Excerpt from SDOT's cover letter

Hahn’s contention that the EIS has been crafted to “support and defend” a chosen option is a criticism that could, of course, be leveled almost any environmental impact statement. The EIS process is not without its structural shortcomings. But, in the end, it provides as much a jumping off point for lawsuits as a final word.

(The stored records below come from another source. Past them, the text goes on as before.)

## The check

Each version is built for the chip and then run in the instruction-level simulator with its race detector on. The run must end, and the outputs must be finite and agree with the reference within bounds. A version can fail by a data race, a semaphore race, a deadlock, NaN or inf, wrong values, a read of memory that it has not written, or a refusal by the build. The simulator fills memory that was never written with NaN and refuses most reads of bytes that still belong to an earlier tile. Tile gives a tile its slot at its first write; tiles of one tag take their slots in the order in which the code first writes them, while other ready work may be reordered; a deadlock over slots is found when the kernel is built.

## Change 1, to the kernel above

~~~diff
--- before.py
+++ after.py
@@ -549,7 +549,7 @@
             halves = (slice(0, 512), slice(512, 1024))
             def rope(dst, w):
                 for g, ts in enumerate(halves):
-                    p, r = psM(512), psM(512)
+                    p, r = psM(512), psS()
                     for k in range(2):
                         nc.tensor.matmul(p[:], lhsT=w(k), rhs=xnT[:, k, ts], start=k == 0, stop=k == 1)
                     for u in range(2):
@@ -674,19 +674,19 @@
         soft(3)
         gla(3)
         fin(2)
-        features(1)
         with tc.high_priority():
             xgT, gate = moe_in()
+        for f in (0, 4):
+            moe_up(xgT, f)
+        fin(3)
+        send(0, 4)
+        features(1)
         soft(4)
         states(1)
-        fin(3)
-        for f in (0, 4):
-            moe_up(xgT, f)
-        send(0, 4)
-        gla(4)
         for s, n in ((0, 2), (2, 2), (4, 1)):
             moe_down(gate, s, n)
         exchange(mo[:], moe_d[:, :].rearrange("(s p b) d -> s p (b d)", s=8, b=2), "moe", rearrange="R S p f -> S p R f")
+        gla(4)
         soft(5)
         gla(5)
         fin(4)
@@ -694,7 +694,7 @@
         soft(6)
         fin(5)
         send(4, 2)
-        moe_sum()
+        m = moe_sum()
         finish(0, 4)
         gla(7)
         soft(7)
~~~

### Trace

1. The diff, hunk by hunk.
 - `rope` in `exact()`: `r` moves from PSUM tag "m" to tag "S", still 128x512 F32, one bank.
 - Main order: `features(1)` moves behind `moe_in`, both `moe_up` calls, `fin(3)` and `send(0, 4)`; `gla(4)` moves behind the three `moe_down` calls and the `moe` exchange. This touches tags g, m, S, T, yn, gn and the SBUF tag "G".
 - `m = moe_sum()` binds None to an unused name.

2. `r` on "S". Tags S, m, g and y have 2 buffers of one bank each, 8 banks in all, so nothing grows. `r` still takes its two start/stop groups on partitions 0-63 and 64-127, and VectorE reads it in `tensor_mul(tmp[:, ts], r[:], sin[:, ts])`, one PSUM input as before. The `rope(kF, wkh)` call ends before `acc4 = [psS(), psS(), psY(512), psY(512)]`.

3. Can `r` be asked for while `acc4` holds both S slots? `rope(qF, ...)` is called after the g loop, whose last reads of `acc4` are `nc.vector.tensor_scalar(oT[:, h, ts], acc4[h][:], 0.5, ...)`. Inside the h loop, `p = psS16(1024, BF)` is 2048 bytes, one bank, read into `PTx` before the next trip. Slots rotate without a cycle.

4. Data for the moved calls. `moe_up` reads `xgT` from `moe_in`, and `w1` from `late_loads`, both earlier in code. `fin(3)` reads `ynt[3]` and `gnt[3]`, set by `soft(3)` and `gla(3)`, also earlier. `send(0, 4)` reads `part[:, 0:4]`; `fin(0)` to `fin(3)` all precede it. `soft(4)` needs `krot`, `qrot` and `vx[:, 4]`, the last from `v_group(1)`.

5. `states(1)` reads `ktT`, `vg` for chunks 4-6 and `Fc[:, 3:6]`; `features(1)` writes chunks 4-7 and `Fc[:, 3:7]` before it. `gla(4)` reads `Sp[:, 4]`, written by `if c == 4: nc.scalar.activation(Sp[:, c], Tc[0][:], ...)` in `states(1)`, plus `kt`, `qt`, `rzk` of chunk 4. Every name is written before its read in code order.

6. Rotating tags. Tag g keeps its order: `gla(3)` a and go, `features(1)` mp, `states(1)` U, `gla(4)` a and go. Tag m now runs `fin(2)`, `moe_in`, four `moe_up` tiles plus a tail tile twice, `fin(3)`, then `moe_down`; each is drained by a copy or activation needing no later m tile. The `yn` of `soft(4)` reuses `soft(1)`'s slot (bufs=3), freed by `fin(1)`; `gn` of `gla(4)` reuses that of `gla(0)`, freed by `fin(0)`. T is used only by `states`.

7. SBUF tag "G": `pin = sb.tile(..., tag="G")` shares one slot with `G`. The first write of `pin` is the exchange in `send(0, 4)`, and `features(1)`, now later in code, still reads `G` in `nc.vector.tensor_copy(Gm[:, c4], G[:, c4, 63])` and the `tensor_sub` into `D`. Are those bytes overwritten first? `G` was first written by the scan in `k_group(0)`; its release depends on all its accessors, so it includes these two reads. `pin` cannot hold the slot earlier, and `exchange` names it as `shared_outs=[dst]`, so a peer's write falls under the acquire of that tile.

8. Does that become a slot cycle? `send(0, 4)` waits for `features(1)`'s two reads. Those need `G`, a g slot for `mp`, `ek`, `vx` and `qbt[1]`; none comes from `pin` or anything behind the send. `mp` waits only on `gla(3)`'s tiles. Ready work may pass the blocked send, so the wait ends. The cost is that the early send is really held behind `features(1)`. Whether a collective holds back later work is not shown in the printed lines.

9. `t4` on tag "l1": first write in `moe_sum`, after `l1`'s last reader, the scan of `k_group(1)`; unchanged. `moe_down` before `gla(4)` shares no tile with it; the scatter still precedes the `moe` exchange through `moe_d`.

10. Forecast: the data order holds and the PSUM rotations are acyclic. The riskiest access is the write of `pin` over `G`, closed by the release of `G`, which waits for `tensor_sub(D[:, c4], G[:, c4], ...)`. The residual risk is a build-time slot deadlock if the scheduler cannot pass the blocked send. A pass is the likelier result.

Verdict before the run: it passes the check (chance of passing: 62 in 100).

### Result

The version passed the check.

WSDOT, to clarify, says that the I-5/Surface/Transit option had to be rejected “because it didn’t meet the objective of providing capacity for the future” (where “capacity” seems to be narrowly defined as single occupancy vehicle capacity, given how much easier it is to scale up transit than add extra lanes to an enclosed tunnel). WSDOT’s adherence to this particular objective is also questionable given the fact that per capita, Seattle area traffic volumes have declined six percent since 2005. (See Sightline’s whole “Dude, Where Are My Cars?” series.)

Tortuously, WSDOT continues: “Investments on I-5 were needed to accommodate shifted viaduct traffic, leaving little room for future regional and state growth. In addition, travel times for trips through downtown on Alaskan Way would be 10 to 15 minutes longer.” Adding a lane to I-5 would be counterposed to regional and state growth? A portion of traffic, of course, has shifted to SR 99 from I-5 because of I-5’s bottleneck congestion, so it seems a little arbitrary for WSDOT to cavil about it shifting back.